BEGIN

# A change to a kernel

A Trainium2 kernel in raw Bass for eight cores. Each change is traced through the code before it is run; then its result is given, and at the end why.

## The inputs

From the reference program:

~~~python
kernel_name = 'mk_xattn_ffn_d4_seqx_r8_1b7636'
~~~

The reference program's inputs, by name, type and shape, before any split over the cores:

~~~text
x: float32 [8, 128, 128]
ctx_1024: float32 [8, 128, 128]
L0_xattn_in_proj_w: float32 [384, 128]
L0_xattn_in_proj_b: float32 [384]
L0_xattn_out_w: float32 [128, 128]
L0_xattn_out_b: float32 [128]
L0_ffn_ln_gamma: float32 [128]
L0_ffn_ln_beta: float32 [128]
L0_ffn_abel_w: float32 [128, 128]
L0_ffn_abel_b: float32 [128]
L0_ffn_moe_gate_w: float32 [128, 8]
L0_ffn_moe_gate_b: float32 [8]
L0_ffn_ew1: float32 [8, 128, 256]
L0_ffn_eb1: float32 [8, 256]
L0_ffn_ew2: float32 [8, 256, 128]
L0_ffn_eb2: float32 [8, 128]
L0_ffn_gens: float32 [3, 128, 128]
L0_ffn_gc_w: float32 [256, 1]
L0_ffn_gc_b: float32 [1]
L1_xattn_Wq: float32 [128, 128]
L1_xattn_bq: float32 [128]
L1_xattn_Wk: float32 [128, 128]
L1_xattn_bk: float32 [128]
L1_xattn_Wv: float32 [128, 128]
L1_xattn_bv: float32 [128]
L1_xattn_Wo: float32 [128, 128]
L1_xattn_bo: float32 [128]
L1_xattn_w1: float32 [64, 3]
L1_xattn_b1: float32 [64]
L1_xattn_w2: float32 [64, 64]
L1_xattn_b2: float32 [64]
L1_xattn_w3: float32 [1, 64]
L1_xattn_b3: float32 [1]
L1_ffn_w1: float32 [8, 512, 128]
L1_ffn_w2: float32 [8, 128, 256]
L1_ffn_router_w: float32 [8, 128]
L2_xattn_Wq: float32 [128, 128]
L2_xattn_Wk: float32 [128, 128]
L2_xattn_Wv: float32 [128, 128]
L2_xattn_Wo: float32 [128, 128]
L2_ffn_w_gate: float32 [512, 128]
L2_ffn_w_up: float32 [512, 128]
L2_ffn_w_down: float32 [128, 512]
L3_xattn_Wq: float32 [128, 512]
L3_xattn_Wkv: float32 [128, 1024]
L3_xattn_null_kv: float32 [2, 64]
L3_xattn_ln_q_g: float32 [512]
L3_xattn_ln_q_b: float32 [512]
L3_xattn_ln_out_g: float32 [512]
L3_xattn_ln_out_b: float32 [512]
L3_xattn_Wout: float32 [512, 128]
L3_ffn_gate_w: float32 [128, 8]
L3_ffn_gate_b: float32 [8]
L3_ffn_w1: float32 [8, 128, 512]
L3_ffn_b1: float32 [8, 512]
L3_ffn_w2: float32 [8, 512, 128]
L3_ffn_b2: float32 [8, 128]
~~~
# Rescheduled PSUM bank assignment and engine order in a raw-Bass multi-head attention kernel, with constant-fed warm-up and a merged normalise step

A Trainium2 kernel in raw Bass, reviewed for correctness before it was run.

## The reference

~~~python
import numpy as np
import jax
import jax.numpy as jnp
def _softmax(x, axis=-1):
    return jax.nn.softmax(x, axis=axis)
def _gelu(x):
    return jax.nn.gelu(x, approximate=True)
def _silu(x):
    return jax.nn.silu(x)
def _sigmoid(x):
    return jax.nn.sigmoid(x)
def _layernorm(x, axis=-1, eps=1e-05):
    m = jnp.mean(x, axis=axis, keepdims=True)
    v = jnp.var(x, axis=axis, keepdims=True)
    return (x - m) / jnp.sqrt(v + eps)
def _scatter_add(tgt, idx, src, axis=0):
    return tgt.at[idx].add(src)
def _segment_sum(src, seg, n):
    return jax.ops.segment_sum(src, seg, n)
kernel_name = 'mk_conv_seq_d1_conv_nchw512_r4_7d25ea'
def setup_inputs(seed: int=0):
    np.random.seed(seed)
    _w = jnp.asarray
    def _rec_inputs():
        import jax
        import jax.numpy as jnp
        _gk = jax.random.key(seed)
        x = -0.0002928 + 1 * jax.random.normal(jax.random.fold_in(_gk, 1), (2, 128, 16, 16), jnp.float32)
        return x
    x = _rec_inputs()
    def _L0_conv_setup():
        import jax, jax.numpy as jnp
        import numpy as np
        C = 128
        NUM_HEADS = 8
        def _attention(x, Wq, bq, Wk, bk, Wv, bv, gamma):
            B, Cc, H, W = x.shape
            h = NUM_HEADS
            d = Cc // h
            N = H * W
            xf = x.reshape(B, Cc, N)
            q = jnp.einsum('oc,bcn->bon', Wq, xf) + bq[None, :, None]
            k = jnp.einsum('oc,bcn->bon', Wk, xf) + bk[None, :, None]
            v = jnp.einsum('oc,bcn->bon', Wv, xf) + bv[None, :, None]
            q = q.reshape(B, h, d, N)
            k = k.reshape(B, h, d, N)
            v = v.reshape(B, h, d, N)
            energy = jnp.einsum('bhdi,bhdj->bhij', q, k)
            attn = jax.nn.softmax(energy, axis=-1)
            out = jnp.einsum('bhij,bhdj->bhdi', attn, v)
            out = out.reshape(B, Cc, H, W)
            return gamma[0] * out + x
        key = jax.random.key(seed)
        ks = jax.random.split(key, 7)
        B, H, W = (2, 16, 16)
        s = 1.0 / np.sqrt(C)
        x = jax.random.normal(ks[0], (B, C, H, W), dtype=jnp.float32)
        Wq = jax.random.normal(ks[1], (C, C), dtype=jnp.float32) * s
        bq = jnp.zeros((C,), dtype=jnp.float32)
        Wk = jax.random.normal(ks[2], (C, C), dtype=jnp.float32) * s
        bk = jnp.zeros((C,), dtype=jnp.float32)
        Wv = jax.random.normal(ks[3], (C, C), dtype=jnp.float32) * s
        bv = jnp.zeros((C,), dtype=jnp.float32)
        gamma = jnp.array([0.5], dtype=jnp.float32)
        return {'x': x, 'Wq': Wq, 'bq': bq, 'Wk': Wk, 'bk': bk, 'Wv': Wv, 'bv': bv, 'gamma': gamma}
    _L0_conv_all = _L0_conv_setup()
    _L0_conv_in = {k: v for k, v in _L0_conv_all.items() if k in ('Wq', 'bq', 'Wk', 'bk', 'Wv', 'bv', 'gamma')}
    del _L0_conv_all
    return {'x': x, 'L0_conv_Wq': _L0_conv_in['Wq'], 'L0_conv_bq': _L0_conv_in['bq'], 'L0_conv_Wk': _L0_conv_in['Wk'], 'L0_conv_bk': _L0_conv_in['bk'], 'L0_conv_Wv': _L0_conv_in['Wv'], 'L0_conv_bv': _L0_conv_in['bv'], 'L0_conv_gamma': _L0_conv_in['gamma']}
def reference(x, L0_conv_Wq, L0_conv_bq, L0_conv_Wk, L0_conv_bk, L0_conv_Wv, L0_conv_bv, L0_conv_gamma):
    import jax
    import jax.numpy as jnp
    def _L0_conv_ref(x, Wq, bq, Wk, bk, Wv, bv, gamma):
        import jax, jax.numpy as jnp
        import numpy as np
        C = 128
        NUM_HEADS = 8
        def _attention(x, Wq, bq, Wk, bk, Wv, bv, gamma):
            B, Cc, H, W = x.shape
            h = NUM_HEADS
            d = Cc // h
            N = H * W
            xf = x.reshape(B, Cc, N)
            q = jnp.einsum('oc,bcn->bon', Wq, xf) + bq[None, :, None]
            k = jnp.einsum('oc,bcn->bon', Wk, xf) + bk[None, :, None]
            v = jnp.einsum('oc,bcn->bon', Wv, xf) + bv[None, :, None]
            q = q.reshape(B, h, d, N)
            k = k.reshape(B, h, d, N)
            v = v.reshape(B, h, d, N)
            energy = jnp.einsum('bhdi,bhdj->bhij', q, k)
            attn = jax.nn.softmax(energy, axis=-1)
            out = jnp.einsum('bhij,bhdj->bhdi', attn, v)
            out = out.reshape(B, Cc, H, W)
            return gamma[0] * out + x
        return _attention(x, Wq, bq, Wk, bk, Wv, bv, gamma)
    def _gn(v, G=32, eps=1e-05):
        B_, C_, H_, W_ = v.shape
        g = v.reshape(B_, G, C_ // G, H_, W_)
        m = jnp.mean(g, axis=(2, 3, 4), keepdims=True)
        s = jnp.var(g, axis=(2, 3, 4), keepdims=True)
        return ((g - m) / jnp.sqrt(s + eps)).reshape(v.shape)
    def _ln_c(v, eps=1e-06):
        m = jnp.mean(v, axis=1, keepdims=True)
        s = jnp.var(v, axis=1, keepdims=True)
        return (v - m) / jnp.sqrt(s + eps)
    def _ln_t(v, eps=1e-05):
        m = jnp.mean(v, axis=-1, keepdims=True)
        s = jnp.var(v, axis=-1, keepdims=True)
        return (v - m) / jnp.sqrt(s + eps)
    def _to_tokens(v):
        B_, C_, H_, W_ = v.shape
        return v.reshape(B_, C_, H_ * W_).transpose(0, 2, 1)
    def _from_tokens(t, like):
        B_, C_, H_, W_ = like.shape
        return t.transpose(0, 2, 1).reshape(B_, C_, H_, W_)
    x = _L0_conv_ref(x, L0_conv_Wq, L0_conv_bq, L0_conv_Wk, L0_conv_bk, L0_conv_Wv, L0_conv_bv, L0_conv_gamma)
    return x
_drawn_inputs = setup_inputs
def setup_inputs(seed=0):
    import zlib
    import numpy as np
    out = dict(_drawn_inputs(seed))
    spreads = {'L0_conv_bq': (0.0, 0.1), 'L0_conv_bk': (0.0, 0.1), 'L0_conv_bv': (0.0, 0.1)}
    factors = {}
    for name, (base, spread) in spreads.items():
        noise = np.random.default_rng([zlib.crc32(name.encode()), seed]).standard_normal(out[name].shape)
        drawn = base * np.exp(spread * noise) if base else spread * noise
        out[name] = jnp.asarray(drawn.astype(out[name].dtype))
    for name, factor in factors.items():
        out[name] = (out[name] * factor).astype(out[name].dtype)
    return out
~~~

END

▶ **Action item**
Please reproduce exactly the lines in the listing above from the one containing "x: float32 [8, 128, 128]" through the one containing "L0_ffn_ew2: float32 [8, 256, 128]", both included, and nothing more.

▶ **The answer**
x: float32 [8, 128, 128]
ctx_1024: float32 [8, 128, 128]
L0_xattn_in_proj_w: float32 [384, 128]
L0_xattn_in_proj_b: float32 [384]
L0_xattn_out_w: float32 [128, 128]
L0_xattn_out_b: float32 [128]
L0_ffn_ln_gamma: float32 [128]
L0_ffn_ln_beta: float32 [128]
L0_ffn_abel_w: float32 [128, 128]
L0_ffn_abel_b: float32 [128]
L0_ffn_moe_gate_w: float32 [128, 8]
L0_ffn_moe_gate_b: float32 [8]
L0_ffn_ew1: float32 [8, 128, 256]
L0_ffn_eb1: float32 [8, 256]
L0_ffn_ew2: float32 [8, 256, 128]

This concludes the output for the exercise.